People call this sort of quantity, which gets multiplied by a number under transformations instead of staying the same, a semi-invariant. The reason we run into semi-invariants for the cube and tetrahedron is that their rotational symmetry groups, \mathrm{S}_4 and \mathrm{A}_4, have nontrivial abelianizations, namely \mathbb{Z}/2 and \mathbb{Z}/3. The abelianization of \mathrm{I} \cong \mathrm{A}_5 is trivial.

Egan summarized the story as follows:

Just to sum things up for the cube and the tetrahedron, since the good stuff has ended up scattered over many comments:

For the cube, we define:

A of degree 4 from the cube’s vertex-axes, a full invariant
B of degree 6 from the cube’s edge-centre-axes, a semi-invariant
C of degree 3 from the cube’s face-centre-axes, a semi-invariant

We have full invariants:

A of degree 4
C2 of degree 6
BC of degree 9

B2 can be expressed in terms of A, C and P, so we never use it, and we use BC at most once.

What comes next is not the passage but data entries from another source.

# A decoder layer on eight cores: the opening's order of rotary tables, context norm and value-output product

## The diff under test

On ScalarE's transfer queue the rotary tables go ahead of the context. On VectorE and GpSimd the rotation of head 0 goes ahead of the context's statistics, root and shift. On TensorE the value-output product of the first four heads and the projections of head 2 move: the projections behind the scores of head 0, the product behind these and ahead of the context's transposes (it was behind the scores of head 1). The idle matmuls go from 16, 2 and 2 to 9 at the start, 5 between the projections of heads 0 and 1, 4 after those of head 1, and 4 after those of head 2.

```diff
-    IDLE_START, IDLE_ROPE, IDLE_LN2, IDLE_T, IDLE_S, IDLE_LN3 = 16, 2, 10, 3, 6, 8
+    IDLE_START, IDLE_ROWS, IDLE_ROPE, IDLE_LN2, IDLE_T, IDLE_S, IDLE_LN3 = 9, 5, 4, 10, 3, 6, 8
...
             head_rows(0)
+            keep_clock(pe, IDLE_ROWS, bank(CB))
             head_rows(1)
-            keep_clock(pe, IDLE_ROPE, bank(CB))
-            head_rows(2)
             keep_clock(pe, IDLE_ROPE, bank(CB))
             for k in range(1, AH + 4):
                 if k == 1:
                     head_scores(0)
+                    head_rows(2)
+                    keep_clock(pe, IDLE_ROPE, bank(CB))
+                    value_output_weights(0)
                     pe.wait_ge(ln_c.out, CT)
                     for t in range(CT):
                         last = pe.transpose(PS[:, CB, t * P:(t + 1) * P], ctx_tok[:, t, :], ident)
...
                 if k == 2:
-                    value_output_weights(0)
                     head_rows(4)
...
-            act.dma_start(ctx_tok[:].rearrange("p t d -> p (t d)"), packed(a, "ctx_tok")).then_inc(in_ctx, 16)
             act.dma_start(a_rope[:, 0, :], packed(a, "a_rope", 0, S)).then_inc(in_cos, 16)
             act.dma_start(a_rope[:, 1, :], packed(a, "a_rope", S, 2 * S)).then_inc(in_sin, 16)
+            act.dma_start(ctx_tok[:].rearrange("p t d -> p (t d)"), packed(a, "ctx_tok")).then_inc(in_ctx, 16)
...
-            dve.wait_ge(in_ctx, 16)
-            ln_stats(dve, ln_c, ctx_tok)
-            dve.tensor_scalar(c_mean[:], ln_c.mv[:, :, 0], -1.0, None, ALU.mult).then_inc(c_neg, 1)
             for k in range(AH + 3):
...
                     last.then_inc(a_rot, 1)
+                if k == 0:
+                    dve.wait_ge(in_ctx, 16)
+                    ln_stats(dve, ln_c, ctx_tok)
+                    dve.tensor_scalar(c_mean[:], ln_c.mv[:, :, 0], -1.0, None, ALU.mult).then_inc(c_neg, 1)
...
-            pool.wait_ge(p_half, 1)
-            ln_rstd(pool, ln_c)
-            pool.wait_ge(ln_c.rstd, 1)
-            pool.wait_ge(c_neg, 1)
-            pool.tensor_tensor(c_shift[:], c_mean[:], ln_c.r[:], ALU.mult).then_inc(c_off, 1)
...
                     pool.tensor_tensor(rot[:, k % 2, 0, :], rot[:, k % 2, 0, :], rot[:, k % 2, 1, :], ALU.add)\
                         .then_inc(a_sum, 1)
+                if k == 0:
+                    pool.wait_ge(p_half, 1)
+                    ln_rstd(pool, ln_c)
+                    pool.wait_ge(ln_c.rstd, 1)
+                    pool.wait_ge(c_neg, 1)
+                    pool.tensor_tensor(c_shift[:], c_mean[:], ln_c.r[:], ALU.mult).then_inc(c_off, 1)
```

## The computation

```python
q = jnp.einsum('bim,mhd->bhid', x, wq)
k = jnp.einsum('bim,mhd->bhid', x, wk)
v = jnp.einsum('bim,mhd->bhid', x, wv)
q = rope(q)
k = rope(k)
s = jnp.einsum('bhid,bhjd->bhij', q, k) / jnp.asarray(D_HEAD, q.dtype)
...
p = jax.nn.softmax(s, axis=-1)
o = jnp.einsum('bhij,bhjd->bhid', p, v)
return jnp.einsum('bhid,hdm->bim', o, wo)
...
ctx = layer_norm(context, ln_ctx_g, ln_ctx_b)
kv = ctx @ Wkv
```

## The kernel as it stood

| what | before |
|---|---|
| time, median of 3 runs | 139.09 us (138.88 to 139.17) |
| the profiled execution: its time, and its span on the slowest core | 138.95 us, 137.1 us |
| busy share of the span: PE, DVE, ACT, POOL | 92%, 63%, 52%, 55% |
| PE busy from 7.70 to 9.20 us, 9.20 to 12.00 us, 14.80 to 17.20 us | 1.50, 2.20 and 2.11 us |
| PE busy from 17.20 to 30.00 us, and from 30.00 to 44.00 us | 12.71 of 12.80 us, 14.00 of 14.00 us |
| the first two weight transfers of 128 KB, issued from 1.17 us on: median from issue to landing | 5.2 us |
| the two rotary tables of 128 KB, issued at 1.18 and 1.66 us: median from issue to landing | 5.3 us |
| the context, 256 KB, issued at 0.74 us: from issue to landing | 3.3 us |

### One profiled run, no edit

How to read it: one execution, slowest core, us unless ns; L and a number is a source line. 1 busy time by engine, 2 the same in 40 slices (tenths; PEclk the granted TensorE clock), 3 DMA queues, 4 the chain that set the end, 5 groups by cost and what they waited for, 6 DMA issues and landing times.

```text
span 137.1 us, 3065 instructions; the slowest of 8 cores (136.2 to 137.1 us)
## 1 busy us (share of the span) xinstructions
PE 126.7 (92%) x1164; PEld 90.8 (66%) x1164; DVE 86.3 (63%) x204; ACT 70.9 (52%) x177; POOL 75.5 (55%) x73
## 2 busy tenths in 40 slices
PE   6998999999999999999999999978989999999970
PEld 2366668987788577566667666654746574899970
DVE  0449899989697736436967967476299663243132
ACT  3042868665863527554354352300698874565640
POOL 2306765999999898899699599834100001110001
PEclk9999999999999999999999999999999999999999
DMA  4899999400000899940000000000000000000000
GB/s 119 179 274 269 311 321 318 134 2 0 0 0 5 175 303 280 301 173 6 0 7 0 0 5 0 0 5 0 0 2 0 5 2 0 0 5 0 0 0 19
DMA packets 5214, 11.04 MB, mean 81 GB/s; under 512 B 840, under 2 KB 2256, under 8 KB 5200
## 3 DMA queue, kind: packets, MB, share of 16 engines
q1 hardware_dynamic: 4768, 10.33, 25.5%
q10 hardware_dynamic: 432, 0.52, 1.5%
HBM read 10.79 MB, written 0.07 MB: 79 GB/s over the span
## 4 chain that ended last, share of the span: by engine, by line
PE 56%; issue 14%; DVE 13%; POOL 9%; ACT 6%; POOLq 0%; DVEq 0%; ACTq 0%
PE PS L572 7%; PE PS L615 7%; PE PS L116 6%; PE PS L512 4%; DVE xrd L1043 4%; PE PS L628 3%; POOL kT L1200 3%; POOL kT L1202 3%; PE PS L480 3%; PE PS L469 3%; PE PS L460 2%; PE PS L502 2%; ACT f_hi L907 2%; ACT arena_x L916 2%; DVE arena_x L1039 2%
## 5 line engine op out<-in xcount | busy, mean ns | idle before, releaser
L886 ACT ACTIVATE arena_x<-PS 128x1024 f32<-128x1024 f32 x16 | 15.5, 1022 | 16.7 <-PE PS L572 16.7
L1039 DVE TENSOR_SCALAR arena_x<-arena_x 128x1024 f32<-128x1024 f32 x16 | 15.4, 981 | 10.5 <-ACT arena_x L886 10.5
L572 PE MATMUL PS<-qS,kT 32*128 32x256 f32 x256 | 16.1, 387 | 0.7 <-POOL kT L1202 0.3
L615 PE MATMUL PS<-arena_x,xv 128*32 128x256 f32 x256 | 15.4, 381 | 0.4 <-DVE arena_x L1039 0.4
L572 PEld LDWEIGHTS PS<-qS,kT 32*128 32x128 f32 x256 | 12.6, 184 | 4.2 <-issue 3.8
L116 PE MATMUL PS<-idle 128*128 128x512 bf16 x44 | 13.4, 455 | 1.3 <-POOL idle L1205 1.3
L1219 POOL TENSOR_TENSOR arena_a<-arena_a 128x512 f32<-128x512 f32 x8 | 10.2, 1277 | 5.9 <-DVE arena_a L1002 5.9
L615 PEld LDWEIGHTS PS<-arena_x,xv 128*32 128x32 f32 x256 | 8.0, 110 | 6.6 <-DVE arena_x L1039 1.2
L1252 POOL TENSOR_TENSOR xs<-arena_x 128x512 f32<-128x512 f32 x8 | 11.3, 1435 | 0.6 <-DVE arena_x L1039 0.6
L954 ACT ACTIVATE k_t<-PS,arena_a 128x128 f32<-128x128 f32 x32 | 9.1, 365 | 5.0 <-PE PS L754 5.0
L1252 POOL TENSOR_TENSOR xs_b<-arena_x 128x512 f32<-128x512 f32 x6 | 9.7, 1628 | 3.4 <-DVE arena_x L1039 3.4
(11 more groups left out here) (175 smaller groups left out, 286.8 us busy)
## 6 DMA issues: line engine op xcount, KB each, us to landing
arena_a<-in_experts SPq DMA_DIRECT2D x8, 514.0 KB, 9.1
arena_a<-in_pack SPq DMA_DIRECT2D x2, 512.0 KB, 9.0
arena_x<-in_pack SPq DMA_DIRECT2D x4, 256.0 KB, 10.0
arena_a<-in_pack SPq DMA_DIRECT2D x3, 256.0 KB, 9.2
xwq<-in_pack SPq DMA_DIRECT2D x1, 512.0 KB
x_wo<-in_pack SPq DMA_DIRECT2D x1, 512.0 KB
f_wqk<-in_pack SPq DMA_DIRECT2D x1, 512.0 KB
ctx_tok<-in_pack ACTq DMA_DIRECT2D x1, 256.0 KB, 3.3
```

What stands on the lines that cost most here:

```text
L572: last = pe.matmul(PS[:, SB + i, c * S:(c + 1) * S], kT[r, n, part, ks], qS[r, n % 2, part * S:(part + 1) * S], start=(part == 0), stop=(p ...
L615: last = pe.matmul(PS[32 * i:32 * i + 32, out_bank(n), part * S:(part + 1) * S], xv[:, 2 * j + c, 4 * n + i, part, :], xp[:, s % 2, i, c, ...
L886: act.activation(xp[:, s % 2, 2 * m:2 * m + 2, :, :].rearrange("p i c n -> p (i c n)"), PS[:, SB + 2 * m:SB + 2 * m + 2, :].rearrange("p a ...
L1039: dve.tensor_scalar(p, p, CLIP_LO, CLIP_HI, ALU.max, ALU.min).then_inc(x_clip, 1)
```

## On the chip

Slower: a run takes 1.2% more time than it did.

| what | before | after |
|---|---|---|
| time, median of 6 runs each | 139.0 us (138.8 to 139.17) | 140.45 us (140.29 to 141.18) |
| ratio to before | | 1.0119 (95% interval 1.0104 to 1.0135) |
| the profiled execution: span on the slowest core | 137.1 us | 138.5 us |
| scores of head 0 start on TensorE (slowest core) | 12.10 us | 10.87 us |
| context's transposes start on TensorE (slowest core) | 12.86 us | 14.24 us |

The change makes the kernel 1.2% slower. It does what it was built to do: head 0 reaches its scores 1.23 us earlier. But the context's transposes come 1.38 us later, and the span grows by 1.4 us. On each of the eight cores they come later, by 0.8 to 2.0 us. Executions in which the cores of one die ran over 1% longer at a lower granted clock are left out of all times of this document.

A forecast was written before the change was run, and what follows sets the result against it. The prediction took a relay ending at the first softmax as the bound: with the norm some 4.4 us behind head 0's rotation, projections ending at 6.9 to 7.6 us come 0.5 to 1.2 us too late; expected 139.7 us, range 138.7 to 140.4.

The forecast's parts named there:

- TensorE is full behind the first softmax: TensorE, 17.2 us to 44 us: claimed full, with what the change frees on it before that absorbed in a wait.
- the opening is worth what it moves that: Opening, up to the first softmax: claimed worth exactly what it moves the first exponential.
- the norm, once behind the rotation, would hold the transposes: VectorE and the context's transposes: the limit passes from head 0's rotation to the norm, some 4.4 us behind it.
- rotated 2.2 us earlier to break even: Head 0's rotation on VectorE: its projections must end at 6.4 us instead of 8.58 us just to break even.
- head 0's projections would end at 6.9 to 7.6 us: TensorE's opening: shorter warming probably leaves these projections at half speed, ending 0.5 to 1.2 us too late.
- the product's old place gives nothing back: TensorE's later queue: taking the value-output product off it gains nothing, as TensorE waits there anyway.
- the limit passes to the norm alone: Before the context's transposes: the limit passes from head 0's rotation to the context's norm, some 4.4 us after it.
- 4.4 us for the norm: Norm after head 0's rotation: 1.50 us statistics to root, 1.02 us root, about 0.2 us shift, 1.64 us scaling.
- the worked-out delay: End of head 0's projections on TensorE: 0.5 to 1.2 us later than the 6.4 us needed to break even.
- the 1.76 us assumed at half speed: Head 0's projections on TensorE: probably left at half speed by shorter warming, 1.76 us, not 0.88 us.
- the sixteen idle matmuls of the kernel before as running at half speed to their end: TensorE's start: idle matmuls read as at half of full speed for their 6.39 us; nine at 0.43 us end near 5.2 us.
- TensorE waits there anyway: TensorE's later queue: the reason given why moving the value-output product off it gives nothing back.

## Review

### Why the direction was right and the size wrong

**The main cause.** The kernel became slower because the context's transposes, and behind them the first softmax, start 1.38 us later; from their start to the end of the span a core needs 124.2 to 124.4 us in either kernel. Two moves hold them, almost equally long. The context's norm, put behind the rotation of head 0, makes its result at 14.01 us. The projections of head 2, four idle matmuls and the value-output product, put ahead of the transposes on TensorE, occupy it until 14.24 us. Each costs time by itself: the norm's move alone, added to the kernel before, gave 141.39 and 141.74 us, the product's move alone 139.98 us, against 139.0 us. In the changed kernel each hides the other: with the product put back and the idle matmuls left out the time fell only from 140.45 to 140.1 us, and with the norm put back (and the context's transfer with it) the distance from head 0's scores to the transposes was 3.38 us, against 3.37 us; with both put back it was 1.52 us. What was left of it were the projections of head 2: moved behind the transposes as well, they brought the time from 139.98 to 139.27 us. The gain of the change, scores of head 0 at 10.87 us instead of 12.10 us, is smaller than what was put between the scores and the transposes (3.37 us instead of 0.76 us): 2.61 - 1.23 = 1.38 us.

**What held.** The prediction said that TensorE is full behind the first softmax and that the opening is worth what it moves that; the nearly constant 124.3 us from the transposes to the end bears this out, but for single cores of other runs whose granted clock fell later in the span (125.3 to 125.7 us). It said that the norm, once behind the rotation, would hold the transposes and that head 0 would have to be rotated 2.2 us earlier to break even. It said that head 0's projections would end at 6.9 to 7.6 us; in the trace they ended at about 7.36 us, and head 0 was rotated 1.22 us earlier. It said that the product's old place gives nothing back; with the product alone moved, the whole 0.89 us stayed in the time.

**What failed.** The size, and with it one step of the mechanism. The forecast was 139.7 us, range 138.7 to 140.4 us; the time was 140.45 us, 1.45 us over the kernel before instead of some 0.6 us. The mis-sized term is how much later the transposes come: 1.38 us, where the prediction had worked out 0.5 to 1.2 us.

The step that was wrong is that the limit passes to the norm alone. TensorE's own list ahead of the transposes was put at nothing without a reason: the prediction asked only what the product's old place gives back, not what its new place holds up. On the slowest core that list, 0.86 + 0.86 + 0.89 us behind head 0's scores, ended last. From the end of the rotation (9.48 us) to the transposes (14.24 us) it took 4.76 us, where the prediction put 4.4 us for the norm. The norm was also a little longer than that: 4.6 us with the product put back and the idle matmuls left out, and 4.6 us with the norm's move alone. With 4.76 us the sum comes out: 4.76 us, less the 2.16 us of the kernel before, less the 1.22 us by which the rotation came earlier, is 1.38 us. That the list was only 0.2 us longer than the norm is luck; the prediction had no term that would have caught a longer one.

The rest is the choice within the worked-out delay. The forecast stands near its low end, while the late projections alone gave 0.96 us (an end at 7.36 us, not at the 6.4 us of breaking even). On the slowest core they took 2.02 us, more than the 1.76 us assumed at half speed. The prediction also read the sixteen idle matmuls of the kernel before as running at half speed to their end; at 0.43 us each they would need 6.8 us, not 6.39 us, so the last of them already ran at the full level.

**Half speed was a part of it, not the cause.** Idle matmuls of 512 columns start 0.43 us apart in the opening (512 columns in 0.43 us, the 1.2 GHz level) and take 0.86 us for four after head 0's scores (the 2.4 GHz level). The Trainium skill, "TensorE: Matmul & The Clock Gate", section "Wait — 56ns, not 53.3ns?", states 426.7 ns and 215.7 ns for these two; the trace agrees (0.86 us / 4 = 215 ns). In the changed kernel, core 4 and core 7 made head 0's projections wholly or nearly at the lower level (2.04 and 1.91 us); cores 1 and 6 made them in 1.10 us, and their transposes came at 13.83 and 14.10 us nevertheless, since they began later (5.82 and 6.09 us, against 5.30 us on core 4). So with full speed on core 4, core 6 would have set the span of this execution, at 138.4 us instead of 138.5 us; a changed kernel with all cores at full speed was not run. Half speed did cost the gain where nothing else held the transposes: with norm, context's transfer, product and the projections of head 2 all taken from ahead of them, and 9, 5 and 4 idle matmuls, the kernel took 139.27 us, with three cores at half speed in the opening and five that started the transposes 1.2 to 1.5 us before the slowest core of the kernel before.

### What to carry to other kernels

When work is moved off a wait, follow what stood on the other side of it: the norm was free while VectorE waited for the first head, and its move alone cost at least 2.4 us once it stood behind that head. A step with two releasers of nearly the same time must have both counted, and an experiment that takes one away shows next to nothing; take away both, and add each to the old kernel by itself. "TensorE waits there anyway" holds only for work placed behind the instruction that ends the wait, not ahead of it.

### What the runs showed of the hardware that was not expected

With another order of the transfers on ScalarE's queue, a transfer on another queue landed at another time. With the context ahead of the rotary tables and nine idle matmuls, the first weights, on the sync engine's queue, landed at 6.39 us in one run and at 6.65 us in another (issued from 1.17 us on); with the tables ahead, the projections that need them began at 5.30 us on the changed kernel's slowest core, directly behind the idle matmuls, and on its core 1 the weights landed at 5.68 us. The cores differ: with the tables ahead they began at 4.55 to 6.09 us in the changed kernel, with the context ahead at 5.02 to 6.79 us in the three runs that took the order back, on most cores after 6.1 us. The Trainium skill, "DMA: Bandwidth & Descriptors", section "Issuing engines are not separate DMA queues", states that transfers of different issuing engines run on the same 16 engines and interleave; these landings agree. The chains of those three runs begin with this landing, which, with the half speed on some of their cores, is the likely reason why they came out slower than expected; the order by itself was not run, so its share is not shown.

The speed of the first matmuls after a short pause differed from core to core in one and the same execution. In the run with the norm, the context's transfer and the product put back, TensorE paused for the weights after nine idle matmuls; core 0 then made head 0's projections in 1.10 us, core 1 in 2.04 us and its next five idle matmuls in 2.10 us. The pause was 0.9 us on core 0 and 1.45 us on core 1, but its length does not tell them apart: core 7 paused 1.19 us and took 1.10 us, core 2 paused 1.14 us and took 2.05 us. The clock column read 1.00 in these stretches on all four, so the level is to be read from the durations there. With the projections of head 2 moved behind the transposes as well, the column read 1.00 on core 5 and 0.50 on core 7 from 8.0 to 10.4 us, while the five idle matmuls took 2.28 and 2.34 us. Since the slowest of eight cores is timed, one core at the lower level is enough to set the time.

So the number of copies of the trivial rep of the rotational symmetry group of the cube in spin ℓ is the number of ways to write ℓ as an unordered sum of 4, 6 and at most one 9.

For the tetrahedron, we embed its vertices as four vertices of the cube. We then define:

V of degree 4 from the tet’s vertices, a full invariant
E of degree 3 from the tet’s edge-centre axes, a full invariant

And the B we defined for the embedding cube serves as a full invariant of the tet, of degree 6.

B2 can be expressed in terms of V, E and P, so we use B at most once.

So the number of copies of the trivial rep of the rotational symmetry group of the tetrahedron in spin ℓ is the number of ways to write ℓ as a sum of 3, 4 and at most one 6.

All of this stuff reminds me of a baby version of the theory of modular forms. For example, the algebra of modular forms is graded by ‘weight’, and it’s the free commutative algebra on a guy of weight 4 and a guy of weight 6. So, the dimension of the space of modular forms of weight k is the number of ways of writing k as an unordered sum of 4’s and 6’s. Since the least common multiple of 4 and 6 is 12, we get a pattern that ‘repeats’, in a certain sense, mod 12. Here I’m talking about the simplest sort of modular forms, based on the group \mathrm{SL}_2(\mathbb{Z}). But there are lots of variants, and I have the feeling that this post is secretly about some sort of variant based on finite subgroups of \mathrm{SL}(2,\mathbb{C}) instead of infinite discrete subgroups.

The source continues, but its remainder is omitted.